PROBLEM DESCRIPTION
There is material below. Print exactly the lines starting at the line with "split_out(*lagged(n, t, 2))" and ending at the line with "The trace in", ends included, and no others.

SUPPLIED ENTRIES

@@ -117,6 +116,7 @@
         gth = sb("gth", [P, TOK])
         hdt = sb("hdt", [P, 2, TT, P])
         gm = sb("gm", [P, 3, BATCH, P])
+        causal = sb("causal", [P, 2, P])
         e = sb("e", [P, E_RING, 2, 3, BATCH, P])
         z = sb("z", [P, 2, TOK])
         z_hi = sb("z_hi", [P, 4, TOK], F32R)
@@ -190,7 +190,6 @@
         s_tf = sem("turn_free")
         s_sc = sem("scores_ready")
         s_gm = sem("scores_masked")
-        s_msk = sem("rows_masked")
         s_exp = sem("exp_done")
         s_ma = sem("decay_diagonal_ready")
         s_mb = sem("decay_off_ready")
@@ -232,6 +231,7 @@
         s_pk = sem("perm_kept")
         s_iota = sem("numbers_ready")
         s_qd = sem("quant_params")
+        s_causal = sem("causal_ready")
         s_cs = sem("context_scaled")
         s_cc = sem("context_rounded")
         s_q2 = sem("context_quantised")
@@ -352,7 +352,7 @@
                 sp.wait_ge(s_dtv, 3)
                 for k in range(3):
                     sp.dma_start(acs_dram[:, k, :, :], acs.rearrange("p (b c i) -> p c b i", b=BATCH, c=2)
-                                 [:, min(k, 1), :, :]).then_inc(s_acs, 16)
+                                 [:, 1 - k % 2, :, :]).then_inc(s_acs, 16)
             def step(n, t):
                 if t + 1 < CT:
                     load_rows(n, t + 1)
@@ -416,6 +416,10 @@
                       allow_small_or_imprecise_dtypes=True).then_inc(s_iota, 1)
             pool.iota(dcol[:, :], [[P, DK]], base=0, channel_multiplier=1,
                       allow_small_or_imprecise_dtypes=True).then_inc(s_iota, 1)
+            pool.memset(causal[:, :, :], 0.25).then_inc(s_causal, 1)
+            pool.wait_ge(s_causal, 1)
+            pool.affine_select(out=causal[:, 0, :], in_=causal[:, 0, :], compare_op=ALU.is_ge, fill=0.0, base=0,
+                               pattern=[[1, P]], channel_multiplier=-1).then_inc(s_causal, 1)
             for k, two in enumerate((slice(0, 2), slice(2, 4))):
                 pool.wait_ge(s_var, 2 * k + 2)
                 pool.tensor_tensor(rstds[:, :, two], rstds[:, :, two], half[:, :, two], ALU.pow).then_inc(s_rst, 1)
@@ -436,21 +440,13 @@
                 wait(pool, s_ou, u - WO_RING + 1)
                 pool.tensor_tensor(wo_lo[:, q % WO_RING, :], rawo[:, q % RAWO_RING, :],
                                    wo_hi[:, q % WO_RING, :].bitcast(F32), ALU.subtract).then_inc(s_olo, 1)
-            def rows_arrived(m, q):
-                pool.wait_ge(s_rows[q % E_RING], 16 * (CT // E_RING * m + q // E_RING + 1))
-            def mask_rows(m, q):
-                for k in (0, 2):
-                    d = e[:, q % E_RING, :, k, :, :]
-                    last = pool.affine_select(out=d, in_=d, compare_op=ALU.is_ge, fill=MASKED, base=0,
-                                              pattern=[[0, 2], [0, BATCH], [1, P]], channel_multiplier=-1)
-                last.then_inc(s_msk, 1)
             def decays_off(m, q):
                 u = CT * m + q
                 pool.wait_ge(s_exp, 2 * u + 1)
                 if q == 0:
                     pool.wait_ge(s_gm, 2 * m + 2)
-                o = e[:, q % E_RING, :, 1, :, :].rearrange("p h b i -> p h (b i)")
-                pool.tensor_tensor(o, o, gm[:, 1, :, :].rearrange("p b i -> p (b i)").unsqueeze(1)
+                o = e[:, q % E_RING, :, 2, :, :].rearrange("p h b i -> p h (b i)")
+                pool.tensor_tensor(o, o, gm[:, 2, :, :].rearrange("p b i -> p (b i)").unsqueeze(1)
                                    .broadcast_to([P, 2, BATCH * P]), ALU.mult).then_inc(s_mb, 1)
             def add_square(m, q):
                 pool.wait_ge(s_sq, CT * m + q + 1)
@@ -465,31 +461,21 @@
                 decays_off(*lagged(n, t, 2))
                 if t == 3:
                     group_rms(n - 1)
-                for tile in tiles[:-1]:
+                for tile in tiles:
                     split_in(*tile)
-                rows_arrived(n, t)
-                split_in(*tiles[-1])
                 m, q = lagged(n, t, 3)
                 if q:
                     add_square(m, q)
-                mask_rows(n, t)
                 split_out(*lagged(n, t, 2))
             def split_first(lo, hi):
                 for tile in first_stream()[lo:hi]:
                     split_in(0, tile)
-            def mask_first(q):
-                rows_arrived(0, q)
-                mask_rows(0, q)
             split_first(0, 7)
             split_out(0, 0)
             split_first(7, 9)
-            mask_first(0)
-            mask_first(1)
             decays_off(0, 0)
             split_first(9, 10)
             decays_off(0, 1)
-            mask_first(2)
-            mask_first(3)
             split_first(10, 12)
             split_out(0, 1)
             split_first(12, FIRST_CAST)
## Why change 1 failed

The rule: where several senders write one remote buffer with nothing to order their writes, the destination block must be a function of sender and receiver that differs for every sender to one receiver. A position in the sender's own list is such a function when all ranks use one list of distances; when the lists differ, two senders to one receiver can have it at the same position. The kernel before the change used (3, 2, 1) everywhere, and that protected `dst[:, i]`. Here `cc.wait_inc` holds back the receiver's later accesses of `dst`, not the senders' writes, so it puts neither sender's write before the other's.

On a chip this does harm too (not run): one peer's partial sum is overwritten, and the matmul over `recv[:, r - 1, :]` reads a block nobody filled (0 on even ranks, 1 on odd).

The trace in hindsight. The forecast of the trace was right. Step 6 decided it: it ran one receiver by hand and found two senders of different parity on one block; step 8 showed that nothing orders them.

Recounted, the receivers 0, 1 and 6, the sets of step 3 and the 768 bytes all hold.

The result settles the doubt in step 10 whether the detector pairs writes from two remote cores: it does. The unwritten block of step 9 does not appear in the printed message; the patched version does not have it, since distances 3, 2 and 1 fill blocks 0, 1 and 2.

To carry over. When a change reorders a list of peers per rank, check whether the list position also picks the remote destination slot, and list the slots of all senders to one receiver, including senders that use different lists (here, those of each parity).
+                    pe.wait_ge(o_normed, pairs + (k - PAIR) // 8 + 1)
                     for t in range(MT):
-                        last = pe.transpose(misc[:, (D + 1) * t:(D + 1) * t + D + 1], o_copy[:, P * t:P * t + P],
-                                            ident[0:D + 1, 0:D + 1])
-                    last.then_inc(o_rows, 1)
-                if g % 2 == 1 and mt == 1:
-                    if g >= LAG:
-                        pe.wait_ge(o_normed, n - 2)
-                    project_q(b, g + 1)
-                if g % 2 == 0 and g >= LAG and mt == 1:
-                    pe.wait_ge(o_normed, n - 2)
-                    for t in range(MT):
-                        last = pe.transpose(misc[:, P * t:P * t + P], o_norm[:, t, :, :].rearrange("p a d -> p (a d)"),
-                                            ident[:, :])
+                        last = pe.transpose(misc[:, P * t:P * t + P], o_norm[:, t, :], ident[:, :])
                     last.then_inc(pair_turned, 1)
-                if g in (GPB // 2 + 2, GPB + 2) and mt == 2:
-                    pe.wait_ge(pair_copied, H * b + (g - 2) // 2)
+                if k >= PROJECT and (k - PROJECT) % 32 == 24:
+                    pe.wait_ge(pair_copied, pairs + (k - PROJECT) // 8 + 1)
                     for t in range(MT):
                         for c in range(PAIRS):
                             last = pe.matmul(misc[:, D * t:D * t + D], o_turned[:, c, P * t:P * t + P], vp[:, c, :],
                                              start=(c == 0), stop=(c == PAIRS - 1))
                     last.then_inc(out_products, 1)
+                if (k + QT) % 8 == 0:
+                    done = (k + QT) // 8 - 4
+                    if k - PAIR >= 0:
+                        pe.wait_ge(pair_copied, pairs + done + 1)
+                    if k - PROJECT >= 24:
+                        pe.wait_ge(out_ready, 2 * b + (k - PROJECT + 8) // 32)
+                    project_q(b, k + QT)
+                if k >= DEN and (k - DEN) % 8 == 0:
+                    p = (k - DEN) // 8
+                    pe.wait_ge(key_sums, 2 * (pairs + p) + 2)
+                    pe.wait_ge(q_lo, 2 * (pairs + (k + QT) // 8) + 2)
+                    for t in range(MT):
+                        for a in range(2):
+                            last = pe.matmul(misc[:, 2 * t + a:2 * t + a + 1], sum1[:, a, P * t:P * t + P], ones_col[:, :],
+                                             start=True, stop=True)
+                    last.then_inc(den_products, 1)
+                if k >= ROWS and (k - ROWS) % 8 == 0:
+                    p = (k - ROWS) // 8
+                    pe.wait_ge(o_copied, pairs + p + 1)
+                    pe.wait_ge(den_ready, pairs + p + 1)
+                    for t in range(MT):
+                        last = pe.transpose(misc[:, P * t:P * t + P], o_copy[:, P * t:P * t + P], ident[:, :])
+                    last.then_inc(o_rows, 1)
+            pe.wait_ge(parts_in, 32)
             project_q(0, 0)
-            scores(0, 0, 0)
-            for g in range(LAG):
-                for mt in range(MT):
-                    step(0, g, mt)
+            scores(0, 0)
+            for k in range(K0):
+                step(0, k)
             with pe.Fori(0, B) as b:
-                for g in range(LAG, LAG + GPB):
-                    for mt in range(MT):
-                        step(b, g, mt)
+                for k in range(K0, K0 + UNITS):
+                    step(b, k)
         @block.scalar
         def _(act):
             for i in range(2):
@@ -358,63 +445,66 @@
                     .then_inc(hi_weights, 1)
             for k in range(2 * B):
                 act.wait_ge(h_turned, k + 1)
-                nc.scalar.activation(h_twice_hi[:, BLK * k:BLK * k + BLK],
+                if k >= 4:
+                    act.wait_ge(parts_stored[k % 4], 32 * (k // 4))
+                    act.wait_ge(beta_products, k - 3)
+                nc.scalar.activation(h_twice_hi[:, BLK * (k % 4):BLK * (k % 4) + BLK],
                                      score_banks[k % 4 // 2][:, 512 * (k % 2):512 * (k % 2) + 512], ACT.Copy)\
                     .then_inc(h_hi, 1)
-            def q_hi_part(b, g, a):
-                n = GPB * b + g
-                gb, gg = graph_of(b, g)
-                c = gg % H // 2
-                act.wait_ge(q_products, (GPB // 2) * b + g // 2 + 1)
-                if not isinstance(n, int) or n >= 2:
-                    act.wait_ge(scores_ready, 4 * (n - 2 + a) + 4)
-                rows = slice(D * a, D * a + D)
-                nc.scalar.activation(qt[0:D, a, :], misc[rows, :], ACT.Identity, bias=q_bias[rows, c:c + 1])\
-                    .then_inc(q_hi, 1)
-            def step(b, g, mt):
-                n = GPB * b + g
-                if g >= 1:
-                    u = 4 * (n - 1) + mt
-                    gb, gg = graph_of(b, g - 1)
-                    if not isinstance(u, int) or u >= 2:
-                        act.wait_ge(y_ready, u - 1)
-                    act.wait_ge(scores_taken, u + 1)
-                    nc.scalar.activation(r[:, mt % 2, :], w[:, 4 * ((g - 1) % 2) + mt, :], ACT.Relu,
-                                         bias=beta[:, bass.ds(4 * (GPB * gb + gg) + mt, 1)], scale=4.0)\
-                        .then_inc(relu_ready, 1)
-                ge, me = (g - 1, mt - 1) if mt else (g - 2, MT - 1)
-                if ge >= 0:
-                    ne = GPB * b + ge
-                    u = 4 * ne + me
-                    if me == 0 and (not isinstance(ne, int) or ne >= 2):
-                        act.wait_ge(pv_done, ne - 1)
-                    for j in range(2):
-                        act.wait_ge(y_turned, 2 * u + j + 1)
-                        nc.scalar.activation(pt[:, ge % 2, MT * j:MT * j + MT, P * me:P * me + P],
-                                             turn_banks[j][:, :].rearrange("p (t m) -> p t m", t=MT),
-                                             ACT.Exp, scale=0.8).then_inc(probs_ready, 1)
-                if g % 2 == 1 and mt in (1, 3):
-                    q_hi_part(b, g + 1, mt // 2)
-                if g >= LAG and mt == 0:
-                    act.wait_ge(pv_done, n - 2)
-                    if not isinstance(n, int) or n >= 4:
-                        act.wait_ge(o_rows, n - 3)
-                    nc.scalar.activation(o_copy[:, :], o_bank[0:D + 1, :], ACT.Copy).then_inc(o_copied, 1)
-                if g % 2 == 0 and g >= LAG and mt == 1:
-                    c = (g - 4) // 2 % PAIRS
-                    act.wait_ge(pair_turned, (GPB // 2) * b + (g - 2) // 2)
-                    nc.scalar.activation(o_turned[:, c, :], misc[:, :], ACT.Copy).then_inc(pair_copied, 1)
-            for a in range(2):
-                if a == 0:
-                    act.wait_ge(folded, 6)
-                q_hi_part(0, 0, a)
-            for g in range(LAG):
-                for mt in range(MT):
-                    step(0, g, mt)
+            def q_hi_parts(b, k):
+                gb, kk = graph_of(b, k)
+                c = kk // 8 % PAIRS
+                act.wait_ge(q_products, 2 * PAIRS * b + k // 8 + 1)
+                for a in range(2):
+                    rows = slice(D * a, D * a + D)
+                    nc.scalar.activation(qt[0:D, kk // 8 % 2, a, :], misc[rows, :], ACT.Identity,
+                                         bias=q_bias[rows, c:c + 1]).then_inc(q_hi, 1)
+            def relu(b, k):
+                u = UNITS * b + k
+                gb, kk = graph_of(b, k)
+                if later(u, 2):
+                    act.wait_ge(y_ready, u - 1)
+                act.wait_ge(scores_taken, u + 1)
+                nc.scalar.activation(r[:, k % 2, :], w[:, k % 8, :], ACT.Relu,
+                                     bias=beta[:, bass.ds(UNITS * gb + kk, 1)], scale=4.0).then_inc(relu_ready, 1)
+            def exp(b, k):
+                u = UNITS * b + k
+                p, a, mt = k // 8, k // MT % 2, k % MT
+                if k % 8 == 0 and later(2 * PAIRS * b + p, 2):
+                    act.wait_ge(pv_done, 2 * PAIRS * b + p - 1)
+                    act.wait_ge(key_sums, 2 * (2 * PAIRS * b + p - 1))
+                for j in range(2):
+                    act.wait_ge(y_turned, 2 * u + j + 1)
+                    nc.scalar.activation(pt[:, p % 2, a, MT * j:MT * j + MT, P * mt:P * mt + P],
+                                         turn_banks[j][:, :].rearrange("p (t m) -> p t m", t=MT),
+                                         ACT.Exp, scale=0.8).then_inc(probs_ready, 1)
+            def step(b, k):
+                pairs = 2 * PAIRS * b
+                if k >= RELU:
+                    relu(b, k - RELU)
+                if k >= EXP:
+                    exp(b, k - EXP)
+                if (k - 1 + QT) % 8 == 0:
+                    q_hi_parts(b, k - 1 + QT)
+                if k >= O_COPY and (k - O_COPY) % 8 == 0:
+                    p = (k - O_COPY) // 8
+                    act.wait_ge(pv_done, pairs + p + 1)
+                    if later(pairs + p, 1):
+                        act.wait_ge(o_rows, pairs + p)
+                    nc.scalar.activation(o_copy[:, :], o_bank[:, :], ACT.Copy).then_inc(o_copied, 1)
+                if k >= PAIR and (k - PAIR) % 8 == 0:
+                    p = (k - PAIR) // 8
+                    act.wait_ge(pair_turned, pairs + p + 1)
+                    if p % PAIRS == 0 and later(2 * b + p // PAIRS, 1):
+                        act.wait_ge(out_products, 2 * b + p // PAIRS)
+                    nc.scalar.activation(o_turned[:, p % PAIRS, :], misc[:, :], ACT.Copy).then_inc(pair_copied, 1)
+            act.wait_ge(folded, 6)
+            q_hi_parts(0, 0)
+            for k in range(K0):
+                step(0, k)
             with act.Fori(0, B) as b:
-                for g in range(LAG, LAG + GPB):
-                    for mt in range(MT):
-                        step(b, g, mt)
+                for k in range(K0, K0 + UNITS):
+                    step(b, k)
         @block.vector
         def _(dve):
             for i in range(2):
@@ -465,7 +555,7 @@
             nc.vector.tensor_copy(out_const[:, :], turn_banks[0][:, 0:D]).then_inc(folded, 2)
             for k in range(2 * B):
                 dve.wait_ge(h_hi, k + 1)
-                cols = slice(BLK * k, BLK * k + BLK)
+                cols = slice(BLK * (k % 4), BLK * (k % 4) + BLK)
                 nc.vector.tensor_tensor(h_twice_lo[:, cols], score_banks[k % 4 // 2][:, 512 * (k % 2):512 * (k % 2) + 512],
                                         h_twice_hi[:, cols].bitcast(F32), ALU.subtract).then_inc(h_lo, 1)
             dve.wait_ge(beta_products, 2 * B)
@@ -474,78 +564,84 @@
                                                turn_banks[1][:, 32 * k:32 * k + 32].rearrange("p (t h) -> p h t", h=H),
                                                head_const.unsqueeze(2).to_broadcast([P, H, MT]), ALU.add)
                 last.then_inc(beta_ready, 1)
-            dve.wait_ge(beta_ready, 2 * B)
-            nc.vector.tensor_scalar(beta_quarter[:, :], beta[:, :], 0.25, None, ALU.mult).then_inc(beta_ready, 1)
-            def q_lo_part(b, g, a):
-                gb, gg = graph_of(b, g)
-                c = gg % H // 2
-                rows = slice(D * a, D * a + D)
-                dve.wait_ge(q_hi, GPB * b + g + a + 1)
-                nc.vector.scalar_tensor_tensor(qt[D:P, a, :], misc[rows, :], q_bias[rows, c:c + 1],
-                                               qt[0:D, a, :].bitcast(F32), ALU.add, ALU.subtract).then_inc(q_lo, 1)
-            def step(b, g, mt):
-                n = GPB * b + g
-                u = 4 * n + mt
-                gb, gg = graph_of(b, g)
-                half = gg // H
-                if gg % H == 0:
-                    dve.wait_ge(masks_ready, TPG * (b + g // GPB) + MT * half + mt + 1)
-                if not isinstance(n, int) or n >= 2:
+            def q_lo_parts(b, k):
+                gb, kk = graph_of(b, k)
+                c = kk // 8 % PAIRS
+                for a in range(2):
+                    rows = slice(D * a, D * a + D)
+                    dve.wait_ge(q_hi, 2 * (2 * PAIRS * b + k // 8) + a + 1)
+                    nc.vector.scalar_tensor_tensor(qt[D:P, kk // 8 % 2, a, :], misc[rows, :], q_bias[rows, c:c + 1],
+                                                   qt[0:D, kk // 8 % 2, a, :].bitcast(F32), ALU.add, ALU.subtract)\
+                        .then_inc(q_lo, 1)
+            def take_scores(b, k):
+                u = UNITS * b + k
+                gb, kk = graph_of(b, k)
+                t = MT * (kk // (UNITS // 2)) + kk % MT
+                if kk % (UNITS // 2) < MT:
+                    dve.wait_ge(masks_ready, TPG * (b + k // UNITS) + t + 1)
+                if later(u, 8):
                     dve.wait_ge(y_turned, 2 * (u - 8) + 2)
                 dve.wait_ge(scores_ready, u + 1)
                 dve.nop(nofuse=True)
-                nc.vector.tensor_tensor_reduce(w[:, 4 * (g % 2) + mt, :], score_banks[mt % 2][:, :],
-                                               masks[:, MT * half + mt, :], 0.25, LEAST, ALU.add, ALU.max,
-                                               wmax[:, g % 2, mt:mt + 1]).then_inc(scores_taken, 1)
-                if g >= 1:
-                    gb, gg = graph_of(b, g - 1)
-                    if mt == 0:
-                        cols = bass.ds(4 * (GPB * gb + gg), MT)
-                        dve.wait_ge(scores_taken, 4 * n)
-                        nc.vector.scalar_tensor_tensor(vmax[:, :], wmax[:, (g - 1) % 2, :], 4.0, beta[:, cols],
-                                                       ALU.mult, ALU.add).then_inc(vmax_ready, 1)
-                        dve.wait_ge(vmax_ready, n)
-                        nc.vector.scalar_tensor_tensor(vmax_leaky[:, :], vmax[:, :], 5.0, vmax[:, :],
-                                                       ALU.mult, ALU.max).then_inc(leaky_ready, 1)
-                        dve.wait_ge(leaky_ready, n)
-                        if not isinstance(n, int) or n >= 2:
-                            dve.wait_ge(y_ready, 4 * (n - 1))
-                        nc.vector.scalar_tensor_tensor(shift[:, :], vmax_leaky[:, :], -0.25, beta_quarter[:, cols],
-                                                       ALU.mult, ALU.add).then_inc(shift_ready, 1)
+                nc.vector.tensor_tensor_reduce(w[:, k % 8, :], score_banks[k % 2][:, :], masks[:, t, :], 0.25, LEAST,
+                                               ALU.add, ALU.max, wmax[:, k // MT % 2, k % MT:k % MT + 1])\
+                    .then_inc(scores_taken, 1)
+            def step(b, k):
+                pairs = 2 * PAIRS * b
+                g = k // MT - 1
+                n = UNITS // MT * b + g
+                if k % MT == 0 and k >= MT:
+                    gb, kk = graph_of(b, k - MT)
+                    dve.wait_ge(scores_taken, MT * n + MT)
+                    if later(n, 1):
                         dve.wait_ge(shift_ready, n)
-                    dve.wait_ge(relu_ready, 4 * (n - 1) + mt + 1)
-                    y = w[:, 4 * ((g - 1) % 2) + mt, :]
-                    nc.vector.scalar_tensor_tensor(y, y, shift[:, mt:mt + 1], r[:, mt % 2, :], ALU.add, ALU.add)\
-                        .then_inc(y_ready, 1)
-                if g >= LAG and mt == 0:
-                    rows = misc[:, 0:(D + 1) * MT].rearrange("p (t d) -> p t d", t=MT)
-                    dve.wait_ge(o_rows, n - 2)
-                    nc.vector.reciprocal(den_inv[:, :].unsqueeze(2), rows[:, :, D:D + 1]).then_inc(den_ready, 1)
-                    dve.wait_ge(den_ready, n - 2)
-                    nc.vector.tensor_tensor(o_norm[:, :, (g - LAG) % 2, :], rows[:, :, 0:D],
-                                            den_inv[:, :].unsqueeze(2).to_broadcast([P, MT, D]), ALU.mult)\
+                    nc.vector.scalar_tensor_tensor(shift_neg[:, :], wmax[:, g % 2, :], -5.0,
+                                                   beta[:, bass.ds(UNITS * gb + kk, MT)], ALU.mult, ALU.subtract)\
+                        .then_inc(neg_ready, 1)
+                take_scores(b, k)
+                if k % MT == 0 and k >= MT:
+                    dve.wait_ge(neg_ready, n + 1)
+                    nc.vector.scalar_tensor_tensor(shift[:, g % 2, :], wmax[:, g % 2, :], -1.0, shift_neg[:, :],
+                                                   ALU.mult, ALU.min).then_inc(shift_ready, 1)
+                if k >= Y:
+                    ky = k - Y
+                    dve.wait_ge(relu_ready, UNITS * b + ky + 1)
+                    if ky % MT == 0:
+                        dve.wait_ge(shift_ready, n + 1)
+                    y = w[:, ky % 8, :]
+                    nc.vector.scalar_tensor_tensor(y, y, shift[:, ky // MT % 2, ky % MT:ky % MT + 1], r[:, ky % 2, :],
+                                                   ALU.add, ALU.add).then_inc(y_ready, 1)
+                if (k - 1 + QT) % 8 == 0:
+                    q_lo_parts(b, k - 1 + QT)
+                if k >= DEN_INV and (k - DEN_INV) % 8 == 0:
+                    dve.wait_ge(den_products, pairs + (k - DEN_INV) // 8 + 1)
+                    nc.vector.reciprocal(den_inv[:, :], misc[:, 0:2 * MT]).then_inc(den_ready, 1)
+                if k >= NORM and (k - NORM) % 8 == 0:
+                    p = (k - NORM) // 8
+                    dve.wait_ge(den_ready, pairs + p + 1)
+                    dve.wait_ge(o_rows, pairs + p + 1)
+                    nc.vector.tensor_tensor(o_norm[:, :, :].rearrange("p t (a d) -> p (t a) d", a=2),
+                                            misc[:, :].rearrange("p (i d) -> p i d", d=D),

TASK ANSWER
                 split_out(*lagged(n, t, 2))
             def split_first(lo, hi):
                 for tile in first_stream()[lo:hi]:
                     split_in(0, tile)
-            def mask_first(q):
-                rows_arrived(0, q)
-                mask_rows(0, q)
             split_first(0, 7)
             split_out(0, 0)
             split_first(7, 9)
-            mask_first(0)
-            mask_first(1)
             decays_off(0, 0)
             split_first(9, 10)
             decays_off(0, 1)
-            mask_first(2)
-            mask_first(3)
             split_first(10, 12)
             split_out(0, 1)
             split_first(12, FIRST_CAST)
## Why change 1 failed

The rule: where several senders write one remote buffer with nothing to order their writes, the destination block must be a function of sender and receiver that differs for every sender to one receiver. A position in the sender's own list is such a function when all ranks use one list of distances; when the lists differ, two senders to one receiver can have it at the same position. The kernel before the change used (3, 2, 1) everywhere, and that protected `dst[:, i]`. Here `cc.wait_inc` holds back the receiver's later accesses of `dst`, not the senders' writes, so it puts neither sender's write before the other's.

On a chip this does harm too (not run): one peer's partial sum is overwritten, and the matmul over `recv[:, r - 1, :]` reads a block nobody filled (0 on even ranks, 1 on odd).

The trace in hindsight. The forecast of the trace was right. Step 6 decided it: it ran one receiver by hand and found two senders of different parity on one block; step 8 showed that nothing orders them.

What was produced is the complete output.